News10NBC In-Depth: City construction job uncovers history buried for 140 years
ROCHESTER, N.Y. — Our investigative reporters go in-depth on a lot of stories.
Now we’re going in-depth and underground to uncover a story about an historic discovery downtown.
It happened when crews were digging up an area that has paved over history for at least 140 years.
The location is Aqueduct Street, a short run between Broad Street and East Main Street. The area is next to the Blue Cross Arena.
We know history lives here. The frozen sign says it’s the site of of Child’s Basin, a docking area off the Erie Canal in the 1800s.
Jonathan Child was the son-in-law of Nathaniel Rochester and the city’s first mayor.
But when crews started digging up Aqueduct Street they found “two unidentified cultural resources.”
A report commissioned by the city said one of them was the wall of the Child’s Basin. The report included maps from the 1830s showing the basin and maps from the 1880s showing it filled in.
“Like one of my questions was like ‘What are you guys finding down here? What’s down here?'” asked City Councilmember Willie Lightfoot, the chair of the City Council’s Parks and Public Works Committee.
This month, the city came to council and Lightfoot’s committee asking for more money to deal with what it called “undocumented underground structures.”
It’s the history the construction is uncovering.
Brean: “We’re in one of the most historic areas of the city right now.”
Lightfoot: “Yes, that pre-dates 1910.”
Brean: “Has the city made any decision on what should happen?”
Lightfoot: “No final decisions have been made by this administration yet. They still have to do a lot more work that has to happen here. But we’re going to be excited to hear about what’s been discovered and developed and what it is and having deeper conversations.”
The city budgeted $400,000 for the project. Two weeks ago it got approved for another $120,000 to deal with the history it’s finding.
The city just told me it paused the work when the wall was found, and it adjusted the size of the project.
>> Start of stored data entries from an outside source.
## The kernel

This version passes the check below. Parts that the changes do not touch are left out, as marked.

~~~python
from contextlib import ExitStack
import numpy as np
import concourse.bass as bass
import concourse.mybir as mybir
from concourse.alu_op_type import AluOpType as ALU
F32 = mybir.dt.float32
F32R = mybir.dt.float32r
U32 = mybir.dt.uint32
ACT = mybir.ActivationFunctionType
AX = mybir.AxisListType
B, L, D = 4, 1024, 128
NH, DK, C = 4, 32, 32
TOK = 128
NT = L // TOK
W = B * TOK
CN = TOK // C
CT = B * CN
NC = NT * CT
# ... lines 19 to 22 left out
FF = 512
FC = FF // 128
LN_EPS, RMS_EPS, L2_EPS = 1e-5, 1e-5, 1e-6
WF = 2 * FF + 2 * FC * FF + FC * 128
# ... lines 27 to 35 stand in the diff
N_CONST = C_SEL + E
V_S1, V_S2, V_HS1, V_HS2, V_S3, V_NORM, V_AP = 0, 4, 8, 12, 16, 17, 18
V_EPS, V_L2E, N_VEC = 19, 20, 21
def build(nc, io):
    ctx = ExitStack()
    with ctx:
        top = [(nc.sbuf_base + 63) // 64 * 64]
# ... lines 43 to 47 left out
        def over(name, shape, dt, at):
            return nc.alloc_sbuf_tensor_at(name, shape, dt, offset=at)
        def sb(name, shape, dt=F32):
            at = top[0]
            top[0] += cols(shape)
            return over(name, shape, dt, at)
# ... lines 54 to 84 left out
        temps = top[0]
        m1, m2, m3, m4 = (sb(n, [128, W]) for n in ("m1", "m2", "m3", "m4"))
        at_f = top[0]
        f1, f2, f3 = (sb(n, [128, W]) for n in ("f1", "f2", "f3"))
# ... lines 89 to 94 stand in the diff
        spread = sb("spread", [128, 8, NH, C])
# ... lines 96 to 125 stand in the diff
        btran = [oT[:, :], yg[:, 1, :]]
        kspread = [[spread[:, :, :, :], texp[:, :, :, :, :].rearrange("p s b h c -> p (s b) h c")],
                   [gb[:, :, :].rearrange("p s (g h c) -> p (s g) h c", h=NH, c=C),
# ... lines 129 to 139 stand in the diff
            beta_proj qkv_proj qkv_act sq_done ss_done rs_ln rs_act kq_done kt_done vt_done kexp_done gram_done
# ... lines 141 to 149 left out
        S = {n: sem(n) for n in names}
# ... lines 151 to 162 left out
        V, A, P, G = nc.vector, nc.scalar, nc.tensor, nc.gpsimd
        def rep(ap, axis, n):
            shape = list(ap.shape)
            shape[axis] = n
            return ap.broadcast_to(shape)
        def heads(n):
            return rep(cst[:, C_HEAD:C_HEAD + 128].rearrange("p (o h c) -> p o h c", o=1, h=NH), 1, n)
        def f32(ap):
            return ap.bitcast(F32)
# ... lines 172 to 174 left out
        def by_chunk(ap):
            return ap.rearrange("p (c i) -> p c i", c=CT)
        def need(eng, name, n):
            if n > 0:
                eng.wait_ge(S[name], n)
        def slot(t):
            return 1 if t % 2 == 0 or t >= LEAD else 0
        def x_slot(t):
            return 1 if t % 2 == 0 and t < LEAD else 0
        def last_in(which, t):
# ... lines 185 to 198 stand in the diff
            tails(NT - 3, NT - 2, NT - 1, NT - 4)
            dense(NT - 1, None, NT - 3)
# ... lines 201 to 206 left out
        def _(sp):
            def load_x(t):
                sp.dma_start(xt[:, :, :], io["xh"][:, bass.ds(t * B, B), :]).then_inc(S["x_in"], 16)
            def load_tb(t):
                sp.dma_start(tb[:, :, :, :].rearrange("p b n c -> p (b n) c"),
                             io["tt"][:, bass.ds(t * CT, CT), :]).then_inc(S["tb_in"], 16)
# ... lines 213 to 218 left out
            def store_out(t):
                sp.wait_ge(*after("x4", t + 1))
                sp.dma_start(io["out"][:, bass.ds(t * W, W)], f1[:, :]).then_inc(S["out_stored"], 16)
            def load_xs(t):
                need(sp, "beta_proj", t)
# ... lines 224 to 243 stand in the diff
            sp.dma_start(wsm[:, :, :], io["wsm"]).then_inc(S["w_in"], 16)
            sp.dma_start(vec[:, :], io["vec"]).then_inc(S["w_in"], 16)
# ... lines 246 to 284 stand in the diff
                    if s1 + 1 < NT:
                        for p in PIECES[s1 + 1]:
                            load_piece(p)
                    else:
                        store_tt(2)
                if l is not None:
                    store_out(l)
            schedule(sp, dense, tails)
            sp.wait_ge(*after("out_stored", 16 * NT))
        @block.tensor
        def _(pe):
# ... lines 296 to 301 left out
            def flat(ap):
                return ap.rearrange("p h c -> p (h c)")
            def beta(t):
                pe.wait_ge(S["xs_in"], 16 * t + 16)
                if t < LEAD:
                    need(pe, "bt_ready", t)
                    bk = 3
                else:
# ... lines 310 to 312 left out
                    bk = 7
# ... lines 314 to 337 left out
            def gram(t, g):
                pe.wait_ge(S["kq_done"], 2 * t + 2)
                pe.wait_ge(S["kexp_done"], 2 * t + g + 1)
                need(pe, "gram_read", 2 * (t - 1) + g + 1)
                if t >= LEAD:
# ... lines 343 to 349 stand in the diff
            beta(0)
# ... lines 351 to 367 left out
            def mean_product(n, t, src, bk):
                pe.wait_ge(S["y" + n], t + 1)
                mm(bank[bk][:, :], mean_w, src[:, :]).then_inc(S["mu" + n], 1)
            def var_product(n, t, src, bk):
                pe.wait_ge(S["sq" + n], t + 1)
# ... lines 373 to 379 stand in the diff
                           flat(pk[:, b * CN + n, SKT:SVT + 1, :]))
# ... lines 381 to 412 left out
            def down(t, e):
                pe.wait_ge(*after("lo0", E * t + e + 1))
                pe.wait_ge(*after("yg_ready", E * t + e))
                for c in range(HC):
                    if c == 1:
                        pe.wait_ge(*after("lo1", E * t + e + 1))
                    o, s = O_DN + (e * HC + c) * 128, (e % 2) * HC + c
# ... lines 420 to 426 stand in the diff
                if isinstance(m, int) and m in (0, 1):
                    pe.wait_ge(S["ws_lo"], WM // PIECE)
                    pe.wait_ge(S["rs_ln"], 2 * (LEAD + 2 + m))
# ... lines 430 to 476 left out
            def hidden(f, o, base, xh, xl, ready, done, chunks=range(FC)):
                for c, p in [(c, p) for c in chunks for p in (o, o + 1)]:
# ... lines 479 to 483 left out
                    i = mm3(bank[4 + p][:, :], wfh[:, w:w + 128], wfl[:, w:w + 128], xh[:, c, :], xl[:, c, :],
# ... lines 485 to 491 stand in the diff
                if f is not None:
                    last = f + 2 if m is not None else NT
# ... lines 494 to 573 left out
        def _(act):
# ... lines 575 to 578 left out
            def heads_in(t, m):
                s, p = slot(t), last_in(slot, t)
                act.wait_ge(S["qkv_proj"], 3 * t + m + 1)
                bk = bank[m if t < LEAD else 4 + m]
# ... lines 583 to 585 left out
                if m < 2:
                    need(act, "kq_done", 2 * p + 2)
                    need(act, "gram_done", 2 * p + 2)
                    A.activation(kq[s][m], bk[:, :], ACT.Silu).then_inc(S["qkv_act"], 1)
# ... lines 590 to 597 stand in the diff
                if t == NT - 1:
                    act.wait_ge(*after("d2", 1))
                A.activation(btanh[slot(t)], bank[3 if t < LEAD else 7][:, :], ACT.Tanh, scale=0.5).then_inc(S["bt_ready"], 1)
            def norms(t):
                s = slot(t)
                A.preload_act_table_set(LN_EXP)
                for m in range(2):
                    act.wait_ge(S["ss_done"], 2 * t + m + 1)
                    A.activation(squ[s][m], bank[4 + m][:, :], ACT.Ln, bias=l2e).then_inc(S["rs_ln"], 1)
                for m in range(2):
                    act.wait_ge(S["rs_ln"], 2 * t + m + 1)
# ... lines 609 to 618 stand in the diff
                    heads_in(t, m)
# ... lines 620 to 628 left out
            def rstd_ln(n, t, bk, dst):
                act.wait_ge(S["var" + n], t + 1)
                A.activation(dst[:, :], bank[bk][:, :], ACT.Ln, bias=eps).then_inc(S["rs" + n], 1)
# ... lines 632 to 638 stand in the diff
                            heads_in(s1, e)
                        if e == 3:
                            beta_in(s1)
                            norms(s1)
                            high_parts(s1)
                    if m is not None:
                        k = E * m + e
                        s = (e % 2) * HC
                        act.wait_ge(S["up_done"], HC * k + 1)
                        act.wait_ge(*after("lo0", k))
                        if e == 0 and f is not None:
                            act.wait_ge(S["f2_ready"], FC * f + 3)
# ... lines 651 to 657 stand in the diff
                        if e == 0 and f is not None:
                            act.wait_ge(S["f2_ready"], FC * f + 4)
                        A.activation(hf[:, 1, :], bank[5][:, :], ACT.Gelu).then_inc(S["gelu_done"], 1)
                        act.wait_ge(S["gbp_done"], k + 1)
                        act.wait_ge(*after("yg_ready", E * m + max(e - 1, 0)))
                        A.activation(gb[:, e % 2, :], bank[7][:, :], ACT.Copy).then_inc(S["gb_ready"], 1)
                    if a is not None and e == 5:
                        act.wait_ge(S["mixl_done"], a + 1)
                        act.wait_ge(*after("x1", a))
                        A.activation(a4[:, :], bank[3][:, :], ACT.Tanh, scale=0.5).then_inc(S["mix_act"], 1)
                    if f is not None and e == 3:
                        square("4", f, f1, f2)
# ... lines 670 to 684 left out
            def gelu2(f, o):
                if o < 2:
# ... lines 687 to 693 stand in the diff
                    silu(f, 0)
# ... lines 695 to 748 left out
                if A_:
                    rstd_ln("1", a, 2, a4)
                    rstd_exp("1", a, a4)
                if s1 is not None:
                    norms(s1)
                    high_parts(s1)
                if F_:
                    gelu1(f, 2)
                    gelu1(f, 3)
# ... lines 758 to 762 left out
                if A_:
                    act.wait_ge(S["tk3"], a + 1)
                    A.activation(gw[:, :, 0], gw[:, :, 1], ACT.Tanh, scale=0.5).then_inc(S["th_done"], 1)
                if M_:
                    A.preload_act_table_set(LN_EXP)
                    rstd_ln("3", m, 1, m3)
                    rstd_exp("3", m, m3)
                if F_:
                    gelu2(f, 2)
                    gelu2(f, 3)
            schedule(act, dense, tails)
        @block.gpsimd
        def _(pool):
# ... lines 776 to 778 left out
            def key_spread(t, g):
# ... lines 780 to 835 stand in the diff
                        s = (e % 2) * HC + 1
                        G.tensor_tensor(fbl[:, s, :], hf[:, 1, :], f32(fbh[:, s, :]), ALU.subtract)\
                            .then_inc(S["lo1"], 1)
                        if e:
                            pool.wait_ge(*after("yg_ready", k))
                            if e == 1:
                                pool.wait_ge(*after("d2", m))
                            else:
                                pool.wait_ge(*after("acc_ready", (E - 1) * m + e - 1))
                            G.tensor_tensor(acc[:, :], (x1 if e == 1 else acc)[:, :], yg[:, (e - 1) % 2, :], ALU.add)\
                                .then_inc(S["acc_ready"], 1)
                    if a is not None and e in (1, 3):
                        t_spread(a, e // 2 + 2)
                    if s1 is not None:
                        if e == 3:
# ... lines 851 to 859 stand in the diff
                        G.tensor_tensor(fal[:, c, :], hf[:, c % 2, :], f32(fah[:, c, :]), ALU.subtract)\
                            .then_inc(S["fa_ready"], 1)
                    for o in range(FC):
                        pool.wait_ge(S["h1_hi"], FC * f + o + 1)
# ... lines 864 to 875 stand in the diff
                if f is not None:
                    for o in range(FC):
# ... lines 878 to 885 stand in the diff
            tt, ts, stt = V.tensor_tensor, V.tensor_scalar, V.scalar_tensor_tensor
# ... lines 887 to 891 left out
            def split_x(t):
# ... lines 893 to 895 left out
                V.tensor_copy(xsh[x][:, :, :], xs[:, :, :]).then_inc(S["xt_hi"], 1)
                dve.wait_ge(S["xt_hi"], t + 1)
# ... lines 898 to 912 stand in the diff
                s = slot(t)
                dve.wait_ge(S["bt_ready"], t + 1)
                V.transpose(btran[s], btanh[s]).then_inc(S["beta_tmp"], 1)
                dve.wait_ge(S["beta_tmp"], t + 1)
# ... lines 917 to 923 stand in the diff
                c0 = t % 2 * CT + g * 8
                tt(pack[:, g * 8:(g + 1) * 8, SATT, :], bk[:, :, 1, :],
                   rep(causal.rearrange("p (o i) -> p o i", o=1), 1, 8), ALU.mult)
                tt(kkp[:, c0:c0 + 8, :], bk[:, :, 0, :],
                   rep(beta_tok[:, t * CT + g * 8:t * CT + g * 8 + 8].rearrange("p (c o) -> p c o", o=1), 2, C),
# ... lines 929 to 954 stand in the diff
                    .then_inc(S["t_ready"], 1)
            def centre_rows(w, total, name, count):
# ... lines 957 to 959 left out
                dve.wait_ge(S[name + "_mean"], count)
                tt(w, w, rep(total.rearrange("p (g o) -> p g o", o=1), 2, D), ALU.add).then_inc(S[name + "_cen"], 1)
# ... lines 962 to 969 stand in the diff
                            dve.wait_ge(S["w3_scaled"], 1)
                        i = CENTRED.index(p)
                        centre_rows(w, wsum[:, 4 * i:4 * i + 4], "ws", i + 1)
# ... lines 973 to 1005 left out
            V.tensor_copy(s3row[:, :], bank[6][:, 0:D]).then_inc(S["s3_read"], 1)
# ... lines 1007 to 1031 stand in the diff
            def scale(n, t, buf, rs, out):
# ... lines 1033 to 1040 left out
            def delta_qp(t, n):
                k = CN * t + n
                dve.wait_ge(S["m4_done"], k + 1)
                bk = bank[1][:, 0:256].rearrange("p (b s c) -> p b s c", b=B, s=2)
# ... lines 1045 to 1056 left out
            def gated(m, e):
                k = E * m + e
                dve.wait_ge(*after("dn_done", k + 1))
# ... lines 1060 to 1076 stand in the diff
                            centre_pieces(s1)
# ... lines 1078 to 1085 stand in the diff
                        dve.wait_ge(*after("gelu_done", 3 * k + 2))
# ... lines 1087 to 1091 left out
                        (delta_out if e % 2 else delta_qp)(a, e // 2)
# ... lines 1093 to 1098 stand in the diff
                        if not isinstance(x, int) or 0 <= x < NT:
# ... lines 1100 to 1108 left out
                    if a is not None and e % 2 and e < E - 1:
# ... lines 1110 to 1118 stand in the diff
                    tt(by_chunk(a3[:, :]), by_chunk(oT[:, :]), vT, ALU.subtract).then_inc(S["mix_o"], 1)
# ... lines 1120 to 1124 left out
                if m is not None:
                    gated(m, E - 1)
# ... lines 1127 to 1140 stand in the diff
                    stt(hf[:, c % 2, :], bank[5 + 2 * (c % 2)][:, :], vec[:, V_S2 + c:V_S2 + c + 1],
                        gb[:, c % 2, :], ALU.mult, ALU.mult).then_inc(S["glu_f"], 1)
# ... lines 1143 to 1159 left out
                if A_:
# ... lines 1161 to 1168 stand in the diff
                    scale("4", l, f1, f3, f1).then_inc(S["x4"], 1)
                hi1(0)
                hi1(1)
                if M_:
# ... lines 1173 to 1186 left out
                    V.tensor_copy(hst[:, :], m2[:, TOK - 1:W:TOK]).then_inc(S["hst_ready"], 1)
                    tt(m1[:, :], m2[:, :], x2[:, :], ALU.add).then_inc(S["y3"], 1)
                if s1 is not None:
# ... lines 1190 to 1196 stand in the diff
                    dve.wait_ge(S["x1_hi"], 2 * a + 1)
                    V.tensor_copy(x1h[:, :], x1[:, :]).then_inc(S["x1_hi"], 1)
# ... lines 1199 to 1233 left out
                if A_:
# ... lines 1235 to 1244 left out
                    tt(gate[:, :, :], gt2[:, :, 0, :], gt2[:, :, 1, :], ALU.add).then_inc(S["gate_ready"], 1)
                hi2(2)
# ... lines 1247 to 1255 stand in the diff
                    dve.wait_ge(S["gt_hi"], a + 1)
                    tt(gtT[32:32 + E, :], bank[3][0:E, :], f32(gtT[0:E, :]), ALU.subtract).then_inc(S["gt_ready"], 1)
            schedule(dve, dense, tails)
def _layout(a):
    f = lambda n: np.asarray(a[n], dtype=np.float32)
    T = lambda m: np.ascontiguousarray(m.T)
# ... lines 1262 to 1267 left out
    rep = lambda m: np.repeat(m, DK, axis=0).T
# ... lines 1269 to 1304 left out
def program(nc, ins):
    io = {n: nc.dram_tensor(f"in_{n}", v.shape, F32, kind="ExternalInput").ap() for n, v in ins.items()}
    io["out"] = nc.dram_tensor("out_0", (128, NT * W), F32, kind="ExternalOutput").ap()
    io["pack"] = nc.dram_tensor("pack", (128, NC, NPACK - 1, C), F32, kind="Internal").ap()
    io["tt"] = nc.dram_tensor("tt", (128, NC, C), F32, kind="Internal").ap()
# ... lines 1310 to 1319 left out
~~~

“The City acknowledged that this discovery would require changes to the street project work plan and immediately notified the State Historic Preservation Office (SHPO) of the finding,” wrote city spokesperson Carlet Clare. “The City has revised the street improvement project scope to minimize impact to the previously undocumented structure, including detailed documentation of the finding, select removal of the upper portion of the structure only as required to reconstruct the failing roadway infrastructure in compliance with modern standards, and infilling of voids to ensure public safety.”
The city told us the Aqueduct District Street Improvement project is on track to be substantially complete in Spring 2024.